MSI also sent along an Armor model which is expected to come in at a lower price, somewhere around the MSRP, but we’ll believe that when we see it. That’s not a dig at MSI but rather Nvidia’s mythical suggested retail prices. On paper, the GeForce RTX 2070 claims a $500 MSRP for board partner cards such as the MSI Armor and a less attractive $600 for the Nvidia FE model. So for the AIB models we’re expecting around a 30% decrease in price when compared to RTX 2080 models for a 33% decrease in CUDA core count.
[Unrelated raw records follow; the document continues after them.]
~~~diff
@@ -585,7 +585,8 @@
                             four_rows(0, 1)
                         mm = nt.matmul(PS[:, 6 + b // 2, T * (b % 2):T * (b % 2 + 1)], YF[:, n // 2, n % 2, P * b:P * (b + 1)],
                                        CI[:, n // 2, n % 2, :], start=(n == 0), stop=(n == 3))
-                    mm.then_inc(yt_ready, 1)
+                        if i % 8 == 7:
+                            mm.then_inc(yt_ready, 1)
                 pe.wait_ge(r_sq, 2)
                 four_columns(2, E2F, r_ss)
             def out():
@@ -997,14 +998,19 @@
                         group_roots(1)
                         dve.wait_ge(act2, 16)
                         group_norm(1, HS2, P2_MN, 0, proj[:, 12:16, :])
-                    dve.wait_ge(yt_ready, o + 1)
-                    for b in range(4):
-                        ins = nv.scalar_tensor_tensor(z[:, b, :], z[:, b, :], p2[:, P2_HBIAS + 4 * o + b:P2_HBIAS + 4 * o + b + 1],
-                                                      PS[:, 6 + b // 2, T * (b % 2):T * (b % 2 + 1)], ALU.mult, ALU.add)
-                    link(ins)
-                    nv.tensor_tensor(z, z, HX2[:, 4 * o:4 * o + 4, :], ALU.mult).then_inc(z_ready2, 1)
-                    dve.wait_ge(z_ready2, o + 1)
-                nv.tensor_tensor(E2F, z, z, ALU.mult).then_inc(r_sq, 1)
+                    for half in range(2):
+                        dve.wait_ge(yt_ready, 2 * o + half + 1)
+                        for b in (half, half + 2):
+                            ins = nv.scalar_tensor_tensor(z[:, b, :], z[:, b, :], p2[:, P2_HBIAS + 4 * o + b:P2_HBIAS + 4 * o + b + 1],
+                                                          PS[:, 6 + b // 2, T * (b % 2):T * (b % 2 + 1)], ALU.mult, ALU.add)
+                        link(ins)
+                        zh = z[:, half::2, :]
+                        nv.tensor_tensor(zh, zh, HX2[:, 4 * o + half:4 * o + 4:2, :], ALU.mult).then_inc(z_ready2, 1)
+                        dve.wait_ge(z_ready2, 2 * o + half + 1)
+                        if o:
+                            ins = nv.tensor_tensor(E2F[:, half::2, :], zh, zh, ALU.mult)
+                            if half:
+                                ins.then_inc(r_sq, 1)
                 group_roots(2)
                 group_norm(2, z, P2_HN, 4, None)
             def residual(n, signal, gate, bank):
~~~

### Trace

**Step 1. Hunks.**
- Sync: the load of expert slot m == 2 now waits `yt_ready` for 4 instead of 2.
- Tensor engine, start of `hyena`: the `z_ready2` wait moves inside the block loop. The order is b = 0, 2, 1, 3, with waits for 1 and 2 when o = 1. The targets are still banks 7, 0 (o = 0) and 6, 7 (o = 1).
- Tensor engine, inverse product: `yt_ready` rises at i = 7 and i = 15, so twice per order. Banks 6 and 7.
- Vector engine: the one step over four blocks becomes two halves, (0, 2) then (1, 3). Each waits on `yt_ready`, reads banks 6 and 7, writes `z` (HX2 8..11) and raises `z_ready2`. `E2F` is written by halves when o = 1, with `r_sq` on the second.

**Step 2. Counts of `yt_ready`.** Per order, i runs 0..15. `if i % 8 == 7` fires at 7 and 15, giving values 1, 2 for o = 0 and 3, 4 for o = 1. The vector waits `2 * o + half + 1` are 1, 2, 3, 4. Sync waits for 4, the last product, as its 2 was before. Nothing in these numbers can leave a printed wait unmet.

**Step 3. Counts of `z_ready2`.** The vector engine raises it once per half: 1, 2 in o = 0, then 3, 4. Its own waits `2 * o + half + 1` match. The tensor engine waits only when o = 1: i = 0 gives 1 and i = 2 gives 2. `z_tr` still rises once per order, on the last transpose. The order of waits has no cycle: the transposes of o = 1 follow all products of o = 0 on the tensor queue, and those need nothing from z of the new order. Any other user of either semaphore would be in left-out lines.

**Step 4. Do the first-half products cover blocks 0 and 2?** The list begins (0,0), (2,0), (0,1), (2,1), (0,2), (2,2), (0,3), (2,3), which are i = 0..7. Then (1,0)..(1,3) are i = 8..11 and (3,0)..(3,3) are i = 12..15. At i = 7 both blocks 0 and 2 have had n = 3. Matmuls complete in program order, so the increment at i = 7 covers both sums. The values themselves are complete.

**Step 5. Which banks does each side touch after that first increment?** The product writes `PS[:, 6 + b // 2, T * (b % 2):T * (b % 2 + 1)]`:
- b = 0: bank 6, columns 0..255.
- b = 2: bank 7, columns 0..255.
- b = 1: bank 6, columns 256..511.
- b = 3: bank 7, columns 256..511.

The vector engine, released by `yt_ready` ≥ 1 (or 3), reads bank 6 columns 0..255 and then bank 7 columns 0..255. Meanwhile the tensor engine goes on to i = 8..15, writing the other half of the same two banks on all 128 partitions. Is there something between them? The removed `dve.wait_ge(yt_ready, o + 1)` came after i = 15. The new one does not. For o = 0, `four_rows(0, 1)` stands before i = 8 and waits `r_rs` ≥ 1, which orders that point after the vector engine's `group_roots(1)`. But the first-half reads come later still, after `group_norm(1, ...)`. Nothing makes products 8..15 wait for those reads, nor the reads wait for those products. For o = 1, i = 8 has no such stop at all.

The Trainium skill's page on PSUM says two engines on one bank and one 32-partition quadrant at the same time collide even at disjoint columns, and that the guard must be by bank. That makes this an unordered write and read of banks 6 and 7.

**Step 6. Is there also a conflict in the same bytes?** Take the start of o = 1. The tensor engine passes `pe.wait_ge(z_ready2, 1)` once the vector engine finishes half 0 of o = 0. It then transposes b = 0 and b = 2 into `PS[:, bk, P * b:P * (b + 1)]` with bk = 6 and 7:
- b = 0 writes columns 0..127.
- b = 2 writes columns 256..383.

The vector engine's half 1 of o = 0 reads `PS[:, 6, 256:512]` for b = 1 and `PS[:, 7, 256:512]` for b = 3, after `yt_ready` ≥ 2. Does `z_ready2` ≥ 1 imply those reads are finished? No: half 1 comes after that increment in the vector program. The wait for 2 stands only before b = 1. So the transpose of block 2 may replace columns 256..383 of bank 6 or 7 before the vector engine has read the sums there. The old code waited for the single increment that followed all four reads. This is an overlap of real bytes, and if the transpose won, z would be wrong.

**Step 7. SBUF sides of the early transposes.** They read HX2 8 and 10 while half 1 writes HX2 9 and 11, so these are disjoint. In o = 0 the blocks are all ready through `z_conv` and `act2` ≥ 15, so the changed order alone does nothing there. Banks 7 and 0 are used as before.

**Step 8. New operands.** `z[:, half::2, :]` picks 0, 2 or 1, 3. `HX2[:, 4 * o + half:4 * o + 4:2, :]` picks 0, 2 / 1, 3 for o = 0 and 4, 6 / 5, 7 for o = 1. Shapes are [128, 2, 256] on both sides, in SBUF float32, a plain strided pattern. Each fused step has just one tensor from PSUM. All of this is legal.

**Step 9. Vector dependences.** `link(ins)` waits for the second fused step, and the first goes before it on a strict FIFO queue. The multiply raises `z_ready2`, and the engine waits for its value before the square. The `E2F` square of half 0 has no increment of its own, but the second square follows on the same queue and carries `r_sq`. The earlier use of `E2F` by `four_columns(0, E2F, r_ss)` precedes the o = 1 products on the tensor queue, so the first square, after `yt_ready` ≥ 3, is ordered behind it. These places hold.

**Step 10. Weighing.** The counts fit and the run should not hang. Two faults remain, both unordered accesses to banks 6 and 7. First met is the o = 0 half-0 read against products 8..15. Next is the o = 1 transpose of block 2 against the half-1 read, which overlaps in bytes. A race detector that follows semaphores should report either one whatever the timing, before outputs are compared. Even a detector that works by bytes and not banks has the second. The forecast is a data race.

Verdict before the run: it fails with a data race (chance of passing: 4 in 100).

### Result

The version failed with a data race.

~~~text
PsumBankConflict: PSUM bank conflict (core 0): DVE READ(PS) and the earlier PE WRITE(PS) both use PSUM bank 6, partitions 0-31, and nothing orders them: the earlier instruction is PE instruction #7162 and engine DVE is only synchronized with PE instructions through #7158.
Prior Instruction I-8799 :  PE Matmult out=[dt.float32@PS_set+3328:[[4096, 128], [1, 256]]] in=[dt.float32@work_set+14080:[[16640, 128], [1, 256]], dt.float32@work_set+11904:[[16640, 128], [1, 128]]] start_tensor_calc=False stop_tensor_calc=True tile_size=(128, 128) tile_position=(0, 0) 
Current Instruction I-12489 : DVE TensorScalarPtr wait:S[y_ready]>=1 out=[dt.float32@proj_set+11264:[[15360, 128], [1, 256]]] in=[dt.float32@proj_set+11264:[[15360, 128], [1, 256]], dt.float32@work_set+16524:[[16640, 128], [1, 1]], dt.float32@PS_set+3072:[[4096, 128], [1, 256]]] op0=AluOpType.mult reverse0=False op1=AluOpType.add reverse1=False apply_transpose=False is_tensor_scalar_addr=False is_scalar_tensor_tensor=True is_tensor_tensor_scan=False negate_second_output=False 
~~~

Nvidia’s own review guide shows the RTX 2070 easily beating the GTX 1070 and then the 970 before it, though that’s a little misleading as it’s priced to compete with the GTX 1080 and Vega 64, so those are the models we’ll focus our attention on when comparing performance. For all the testing we’re using the MSI RTX 2070 Armor and it will be compared to the FE versions of the 2080 Ti and 2080 along with MSI Gaming X versions of the 1080, 1070 Ti and 1070 as well as the Gaming X Trio 1080 Ti. Then we have the Asus Strix Vega 56 and 64 models along with AMD’s Vega 64 Liquid.

Our test system consists of a Core i7-8700K clocked at 5GHz and 32GB of Vengeance DDR4-3400 memory. For the AMD GPUs we’ve used Radeon Adrenalin Edition 18.10.1 drivers and for Nvidia the GeForce 411.63 drivers. The new RTX 2070 GPU is using driver version 416.33. We have results for 20 games but due to the limited time we had we’re going to discuss the results from just six of them and then break down the data for all the games at the end of the article.

Benchmarks

First up we have Far Cry 5 and let’s start with the 1080p testing, here the RTX 2070 was a wisker slower than the GTX 1080, but just 9% slower than the RTX 2080 when comparing the average frame rate. That said we are mostly CPU bound at this resolution. At 1440p the GTX 1080 and RTX 2070 can be seen delivering basically the same performance. This means the 2070 is now 21% slower than the RTX 2080. Then at 4K we see the 2070 and 1080 delivering identical frame rates making them 23% slower than the 2080.

When testing with Assassin’s Creed: Odyssey we do see the RTX 2070 providing a reasonable performance advantage over the 1080 at 1080p, it was 8% faster on average. Not exactly mind blowing stuff given the price but we’ll discuss that more towards the end. The margin is extended out to 13% at 1440p and now the 2070 is found in the middle of the 1080 and 1080 Ti, making it just 14% slower than the RTX 2080. Again at 4K the 2070 finds itself between the 1080 and 1080 Ti which means it was just 13% slower than the 2080, so an impressive result.

Moving on to Forza Horizon 4 and here the 2070 is only just able to keep pace with the 1080 and overall performance seems quite lackluster despite pushing rather high frame rates at 1080p. Much the same is seen at 1440p, the 2070 comes in a few frames behind the GTX 1080 for a pretty disappointing result. The RTX 2070 isn’t able to do any better at 4K either as it’s only able to match the 1080 here and that meant it was 25% slower than the GTX 1080 Ti and RTX 2080.